If you use carbohydrate counting as your method of meal planning, it is useful to know that many fast food restaurants have nutrition information booklets available. This can increase your flexibility in food choices while maintaining carbohydrate consistency.

This question has two components. The first component refers to the timing of meals. The second component refers to the frequency of eating. With diabetes management, the timing of meals is important. Dietitians develop meal plan to distribute the carbohydrate evenly over meals and snacks throughout the day. In order to allow the body to use up carbohydrate most efficiently, the goal is to eat a meal or snack every four to six hours. When you are eating out, you have to think about the timing of your meals. Meals that are delayed or skipped can increase the risk of having a low blood glucose reaction for those people who manage their diabetes with pills or insulin. This can often be avoided. Again, the way to eat out successfully is to plan ahead.
It is best not to take your insulin at home and then head out to a restaurant. What if there is a line-up and you can't be seated for 30 minutes?
Planning to go out for dinner may take a little extra time, but things are sure to run more smoothly if you do plan. If snags come up, planning ahead may help you deal with these situations more easily, rather than panicking at the time and possibly ruining your enjoyment of the meal.
The second component of timing is 'how often'. If you eat out regularly, you need to be more particular about portions and food choices. If you eat out only rarely or go out for an occasional meal, you may not need to pay as close attention to portion sizes or choices. Once in a while, a special treat will not ruin your diabetes management. It may affect blood glucose levels for a day, but as soon as you return to your usual routine, things will fall back into place.

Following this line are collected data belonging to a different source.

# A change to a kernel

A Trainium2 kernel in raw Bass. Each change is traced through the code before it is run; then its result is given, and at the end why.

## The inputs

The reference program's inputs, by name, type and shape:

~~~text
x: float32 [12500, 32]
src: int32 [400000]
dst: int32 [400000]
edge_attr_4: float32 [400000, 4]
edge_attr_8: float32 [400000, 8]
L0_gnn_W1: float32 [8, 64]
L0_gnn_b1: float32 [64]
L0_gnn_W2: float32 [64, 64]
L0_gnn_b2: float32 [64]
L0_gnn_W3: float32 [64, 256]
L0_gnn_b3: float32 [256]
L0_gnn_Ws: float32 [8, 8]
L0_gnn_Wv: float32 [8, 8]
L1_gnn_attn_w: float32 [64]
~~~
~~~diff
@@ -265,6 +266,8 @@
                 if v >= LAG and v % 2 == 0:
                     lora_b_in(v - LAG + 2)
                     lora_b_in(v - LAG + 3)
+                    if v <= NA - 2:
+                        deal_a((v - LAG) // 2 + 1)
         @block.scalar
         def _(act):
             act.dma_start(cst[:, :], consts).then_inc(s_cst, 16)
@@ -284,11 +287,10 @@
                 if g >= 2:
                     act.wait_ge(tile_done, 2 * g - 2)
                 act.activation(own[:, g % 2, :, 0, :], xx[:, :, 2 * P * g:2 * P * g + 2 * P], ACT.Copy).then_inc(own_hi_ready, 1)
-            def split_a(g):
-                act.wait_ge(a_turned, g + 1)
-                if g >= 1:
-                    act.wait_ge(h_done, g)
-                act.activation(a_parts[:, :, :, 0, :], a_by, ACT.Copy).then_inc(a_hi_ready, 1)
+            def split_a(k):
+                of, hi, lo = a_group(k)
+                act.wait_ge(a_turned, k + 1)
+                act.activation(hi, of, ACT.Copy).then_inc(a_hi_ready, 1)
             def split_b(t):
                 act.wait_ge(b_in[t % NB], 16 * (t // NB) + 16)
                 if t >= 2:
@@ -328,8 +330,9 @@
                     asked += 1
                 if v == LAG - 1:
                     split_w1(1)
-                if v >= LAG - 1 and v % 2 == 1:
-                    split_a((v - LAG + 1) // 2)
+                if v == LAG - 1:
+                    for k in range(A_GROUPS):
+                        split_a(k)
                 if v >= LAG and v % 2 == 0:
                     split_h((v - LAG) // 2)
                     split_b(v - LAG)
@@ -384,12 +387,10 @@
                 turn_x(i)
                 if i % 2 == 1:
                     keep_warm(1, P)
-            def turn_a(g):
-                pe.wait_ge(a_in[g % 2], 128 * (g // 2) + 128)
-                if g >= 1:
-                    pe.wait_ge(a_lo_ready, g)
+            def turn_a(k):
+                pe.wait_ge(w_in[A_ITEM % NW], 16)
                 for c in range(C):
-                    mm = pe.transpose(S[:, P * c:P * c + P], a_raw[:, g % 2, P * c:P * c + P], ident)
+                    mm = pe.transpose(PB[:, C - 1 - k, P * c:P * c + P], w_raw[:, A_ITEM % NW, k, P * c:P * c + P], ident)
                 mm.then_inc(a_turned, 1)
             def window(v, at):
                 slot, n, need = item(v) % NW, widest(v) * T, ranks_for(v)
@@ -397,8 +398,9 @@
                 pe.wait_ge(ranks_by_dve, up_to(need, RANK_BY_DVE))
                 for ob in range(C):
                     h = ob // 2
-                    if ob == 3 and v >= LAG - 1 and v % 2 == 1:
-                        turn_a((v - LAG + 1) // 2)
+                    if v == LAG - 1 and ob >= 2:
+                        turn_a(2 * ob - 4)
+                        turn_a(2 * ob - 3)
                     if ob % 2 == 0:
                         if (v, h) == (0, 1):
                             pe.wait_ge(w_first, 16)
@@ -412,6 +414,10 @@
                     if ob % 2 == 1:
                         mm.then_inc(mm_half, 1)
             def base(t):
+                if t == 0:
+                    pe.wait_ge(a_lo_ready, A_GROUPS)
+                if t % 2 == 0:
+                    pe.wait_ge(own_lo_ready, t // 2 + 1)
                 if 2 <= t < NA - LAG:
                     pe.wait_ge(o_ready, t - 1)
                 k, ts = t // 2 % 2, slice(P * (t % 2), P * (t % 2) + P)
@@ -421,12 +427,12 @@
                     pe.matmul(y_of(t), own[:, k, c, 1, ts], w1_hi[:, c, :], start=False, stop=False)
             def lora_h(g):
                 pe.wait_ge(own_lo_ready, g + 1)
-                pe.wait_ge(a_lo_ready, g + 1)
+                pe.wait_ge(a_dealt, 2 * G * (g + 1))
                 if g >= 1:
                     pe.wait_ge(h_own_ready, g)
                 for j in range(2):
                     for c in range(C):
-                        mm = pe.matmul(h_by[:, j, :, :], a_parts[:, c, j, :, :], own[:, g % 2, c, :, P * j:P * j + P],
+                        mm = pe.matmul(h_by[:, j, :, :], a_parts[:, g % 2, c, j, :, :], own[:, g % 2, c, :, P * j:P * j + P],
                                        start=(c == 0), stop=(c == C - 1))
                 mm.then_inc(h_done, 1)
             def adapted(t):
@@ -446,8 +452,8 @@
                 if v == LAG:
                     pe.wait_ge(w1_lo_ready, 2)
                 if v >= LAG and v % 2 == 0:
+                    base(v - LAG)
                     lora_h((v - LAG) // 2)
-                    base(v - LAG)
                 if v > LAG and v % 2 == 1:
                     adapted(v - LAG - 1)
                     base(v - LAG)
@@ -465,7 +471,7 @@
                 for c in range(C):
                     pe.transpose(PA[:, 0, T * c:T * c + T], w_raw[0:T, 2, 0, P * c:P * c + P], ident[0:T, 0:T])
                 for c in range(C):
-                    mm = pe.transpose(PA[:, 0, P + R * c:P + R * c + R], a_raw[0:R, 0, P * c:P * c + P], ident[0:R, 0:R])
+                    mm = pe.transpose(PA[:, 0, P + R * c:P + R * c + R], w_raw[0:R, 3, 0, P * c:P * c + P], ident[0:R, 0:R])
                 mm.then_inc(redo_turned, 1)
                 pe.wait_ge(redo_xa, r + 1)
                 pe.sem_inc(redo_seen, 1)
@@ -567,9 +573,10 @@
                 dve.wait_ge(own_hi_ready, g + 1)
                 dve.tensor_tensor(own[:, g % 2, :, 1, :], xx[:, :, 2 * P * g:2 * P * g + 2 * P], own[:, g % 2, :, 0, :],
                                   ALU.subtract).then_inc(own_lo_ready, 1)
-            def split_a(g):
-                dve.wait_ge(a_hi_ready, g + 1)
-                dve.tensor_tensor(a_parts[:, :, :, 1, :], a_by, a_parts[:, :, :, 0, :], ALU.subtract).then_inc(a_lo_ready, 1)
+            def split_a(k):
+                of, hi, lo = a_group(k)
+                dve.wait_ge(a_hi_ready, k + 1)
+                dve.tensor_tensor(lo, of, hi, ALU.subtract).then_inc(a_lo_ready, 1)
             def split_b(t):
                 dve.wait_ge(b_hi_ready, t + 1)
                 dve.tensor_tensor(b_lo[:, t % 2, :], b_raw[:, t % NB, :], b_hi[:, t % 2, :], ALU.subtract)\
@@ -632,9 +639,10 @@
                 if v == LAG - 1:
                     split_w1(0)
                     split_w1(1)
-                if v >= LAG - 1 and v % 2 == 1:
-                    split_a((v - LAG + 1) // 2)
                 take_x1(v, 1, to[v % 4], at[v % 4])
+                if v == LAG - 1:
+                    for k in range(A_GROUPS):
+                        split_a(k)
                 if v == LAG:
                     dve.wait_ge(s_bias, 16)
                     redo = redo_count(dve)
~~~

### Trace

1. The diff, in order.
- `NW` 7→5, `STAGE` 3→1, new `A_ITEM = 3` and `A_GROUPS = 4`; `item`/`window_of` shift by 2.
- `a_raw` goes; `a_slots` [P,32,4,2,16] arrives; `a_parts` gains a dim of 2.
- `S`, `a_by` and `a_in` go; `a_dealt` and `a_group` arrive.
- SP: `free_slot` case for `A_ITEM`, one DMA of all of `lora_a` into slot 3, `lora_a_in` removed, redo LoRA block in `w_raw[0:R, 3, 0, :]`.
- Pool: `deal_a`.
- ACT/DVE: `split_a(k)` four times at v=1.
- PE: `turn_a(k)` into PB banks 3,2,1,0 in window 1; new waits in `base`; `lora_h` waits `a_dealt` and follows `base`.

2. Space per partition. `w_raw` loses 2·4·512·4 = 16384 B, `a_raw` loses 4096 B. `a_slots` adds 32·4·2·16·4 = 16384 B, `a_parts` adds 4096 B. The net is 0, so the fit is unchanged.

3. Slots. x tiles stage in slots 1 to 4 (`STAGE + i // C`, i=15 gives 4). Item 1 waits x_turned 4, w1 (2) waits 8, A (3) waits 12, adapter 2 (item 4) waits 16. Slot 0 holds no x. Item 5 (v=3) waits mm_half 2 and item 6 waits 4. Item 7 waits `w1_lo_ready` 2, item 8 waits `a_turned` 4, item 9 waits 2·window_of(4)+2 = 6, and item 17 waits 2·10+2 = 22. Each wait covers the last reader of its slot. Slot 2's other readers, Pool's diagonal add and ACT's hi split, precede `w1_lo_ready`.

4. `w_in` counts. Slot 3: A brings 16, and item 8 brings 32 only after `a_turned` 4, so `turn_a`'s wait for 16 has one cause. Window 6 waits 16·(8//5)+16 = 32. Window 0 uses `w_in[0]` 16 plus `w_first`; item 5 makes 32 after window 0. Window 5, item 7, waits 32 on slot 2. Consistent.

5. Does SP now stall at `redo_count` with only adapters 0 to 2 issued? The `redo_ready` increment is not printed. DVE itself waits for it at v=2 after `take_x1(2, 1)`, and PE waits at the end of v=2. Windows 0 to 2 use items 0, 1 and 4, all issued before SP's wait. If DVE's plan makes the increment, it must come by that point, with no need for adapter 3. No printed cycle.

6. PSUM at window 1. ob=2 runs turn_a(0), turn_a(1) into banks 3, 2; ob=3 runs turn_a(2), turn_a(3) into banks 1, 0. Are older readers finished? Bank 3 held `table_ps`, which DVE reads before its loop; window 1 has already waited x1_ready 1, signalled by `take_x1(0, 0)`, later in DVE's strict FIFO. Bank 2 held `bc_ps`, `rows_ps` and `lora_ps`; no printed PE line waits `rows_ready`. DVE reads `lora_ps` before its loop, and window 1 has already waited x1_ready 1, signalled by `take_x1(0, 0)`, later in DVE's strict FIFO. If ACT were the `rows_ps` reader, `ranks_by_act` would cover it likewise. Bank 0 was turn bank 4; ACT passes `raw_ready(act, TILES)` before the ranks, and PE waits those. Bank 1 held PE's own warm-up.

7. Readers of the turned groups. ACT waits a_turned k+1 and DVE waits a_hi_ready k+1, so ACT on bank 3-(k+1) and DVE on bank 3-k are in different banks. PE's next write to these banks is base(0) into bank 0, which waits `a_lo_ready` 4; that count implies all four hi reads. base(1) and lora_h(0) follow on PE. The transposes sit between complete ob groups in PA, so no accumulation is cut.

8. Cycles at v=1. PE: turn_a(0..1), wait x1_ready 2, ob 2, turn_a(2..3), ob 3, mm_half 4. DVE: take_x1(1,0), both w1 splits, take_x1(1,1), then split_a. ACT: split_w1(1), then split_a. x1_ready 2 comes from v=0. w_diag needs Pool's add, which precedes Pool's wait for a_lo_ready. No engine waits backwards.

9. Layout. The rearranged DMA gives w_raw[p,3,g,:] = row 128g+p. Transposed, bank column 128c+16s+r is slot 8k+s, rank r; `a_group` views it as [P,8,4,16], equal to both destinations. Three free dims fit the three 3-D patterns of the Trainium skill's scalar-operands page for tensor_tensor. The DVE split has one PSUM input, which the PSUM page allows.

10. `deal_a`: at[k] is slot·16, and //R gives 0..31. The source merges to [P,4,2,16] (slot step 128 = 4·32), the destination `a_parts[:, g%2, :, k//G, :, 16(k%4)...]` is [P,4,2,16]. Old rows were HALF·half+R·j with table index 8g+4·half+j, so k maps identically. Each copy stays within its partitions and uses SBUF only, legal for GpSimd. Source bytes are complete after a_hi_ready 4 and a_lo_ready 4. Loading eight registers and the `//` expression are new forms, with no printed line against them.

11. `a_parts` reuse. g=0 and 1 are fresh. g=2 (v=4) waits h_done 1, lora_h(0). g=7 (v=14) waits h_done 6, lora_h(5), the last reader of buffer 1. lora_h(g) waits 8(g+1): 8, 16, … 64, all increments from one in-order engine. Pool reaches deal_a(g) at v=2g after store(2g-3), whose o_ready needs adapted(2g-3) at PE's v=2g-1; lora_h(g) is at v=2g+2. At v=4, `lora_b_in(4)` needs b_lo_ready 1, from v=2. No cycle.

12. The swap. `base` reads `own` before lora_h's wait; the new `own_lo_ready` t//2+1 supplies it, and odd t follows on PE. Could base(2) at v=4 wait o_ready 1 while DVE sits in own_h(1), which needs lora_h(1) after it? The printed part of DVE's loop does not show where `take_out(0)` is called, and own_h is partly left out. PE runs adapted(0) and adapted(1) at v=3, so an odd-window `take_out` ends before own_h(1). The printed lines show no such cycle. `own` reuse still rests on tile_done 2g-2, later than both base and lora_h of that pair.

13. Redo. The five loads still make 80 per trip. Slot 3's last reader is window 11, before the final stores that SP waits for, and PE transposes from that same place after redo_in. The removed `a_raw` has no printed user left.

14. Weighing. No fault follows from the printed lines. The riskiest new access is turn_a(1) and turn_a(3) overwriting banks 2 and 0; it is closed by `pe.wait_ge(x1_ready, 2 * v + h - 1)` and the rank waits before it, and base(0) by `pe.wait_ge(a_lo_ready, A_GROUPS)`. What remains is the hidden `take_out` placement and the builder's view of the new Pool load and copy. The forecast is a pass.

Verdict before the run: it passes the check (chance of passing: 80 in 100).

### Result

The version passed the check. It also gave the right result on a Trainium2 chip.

If you eat out in restaurants frequently, you may want to test your blood glucose a little more often, especially if you often visit the same types of restaurants or take-out stands. Testing your blood sugar more often will provide you with useful information about how that particular food choice and portion size affects your blood glucose. Maybe adjustments to food choices or portions can be made to improve those blood glucose levels. Maybe you did a great job estimating portions and your food choices were right on track with your meal plan.
Now you have all the tools you need to sit down to a meal in a restaurant, pick up food on the go or order in your favourite meal. Look at the menu, choose your meal, then ask yourself: 'Is there a better choice?'
All the hard work is done before the meal, so that once the food comes, you can sit back, relax and enjoy your meal.